Work instructions: In the listing, find every line that has the string "trips" and copy it.

Data for this exercise:
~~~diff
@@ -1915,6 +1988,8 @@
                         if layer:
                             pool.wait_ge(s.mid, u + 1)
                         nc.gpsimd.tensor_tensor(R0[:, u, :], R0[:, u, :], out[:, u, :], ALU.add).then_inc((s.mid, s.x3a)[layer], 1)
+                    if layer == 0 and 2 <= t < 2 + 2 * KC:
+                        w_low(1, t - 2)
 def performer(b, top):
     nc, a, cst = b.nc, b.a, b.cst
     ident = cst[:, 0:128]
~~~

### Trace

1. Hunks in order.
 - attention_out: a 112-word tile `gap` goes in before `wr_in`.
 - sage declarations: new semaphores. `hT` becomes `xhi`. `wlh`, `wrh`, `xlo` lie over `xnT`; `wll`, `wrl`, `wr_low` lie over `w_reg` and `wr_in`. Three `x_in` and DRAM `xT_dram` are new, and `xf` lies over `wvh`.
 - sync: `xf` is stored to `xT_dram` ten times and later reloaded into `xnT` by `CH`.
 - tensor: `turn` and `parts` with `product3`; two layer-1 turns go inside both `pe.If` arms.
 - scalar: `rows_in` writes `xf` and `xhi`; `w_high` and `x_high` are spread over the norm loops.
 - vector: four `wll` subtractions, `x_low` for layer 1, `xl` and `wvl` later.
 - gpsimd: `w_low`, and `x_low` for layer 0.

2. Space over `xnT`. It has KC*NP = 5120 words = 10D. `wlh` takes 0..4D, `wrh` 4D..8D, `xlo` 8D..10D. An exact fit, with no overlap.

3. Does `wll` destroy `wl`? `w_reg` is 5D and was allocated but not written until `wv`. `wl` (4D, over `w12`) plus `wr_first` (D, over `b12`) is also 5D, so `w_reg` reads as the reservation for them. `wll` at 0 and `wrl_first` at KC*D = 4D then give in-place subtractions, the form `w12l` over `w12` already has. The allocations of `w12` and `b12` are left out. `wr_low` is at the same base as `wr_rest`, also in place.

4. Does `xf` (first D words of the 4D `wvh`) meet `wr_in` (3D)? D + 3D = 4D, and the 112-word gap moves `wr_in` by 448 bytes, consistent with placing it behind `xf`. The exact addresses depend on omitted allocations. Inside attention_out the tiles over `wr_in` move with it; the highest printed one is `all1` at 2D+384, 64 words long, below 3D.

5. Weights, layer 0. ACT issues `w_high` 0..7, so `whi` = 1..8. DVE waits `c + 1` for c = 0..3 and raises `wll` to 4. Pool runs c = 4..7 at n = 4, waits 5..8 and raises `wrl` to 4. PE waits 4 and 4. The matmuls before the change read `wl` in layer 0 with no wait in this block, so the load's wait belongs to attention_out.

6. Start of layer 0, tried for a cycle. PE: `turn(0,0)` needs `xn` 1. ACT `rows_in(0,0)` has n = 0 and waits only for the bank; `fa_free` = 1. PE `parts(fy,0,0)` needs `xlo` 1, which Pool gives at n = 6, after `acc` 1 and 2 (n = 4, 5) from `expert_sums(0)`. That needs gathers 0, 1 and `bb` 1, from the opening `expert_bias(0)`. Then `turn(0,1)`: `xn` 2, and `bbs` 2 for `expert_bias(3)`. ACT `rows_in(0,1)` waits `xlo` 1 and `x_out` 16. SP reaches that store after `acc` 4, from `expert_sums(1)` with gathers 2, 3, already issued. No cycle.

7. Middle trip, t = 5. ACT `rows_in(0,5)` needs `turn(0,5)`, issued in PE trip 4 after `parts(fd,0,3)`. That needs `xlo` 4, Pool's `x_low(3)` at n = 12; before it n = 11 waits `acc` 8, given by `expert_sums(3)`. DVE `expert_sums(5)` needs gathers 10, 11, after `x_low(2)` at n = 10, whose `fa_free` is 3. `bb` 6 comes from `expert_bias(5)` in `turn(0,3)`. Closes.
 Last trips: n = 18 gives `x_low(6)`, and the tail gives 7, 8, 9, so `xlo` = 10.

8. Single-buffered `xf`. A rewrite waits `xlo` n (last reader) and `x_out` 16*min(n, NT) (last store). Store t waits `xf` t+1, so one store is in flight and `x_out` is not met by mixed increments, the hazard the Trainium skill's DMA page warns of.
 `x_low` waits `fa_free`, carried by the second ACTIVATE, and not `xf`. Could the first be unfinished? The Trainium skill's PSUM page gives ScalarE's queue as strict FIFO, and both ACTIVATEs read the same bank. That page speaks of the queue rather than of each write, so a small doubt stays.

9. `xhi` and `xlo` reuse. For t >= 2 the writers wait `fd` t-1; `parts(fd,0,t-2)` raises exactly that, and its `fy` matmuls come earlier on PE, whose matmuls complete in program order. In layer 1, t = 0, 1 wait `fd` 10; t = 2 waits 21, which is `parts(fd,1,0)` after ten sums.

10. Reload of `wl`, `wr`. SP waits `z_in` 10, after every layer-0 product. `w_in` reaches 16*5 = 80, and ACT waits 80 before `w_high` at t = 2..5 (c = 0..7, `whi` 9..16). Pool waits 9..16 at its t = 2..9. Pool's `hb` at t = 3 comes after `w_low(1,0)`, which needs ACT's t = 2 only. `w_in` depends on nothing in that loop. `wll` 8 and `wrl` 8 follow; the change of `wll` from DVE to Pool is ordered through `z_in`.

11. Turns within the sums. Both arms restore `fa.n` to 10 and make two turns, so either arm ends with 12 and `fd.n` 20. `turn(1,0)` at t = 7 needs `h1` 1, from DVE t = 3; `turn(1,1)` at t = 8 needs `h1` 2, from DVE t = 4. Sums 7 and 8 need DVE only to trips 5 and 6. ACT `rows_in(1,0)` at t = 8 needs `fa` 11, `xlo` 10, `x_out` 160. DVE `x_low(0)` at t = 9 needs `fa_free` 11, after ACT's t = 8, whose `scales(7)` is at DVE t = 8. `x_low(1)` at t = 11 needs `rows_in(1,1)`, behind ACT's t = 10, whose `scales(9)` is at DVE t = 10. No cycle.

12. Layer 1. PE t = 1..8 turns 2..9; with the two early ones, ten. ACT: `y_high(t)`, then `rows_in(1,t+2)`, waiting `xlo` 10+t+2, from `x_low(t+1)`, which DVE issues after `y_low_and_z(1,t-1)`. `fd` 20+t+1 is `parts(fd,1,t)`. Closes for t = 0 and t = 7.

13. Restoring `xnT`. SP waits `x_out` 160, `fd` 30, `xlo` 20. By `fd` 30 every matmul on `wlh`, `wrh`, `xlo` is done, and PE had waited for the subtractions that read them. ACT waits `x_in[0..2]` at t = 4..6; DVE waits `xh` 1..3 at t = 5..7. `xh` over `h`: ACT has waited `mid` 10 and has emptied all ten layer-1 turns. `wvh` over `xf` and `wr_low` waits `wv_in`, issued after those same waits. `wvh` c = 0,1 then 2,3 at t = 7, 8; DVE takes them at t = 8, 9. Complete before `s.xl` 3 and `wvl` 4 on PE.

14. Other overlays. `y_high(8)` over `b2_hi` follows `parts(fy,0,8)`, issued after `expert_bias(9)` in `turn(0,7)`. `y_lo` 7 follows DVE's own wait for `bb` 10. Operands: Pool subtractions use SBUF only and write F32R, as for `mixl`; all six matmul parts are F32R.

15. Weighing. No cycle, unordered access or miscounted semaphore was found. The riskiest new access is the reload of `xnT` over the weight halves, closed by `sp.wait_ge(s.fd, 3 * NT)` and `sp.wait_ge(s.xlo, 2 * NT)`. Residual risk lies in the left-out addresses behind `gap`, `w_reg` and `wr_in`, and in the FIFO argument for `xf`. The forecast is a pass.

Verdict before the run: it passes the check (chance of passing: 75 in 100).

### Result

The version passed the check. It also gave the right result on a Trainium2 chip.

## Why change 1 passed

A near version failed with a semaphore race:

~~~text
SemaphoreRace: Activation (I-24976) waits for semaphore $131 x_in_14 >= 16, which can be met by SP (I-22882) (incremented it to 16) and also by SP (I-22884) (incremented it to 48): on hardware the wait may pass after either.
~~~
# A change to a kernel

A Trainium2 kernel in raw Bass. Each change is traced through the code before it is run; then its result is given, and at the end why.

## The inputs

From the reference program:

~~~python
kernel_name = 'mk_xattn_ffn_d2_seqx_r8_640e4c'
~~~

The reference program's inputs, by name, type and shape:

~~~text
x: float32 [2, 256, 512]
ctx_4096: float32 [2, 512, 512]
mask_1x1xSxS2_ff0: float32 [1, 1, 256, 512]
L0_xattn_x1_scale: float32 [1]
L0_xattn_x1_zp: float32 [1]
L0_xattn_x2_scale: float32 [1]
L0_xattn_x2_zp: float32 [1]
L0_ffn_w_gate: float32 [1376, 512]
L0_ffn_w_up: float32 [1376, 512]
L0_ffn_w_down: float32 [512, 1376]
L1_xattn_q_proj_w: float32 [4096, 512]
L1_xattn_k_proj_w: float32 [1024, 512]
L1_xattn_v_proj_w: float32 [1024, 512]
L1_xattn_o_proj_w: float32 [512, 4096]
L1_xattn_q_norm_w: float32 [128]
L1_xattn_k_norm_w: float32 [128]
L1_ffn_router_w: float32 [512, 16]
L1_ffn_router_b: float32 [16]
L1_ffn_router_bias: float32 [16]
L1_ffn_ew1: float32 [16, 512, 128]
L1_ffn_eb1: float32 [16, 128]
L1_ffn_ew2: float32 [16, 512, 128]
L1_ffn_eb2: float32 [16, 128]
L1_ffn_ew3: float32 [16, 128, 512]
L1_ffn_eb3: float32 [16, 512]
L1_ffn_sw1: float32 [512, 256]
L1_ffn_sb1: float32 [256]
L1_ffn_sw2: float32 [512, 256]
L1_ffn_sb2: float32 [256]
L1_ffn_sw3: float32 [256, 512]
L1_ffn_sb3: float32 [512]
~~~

Answer section:
 Last trips: n = 18 gives `x_low(6)`, and the tail gives 7, 8, 9, so `xlo` = 10.
11. Turns within the sums. Both arms restore `fa.n` to 10 and make two turns, so either arm ends with 12 and `fd.n` 20. `turn(1,0)` at t = 7 needs `h1` 1, from DVE t = 3; `turn(1,1)` at t = 8 needs `h1` 2, from DVE t = 4. Sums 7 and 8 need DVE only to trips 5 and 6. ACT `rows_in(1,0)` at t = 8 needs `fa` 11, `xlo` 10, `x_out` 160. DVE `x_low(0)` at t = 9 needs `fa_free` 11, after ACT's t = 8, whose `scales(7)` is at DVE t = 8. `x_low(1)` at t = 11 needs `rows_in(1,1)`, behind ACT's t = 10, whose `scales(9)` is at DVE t = 10. No cycle.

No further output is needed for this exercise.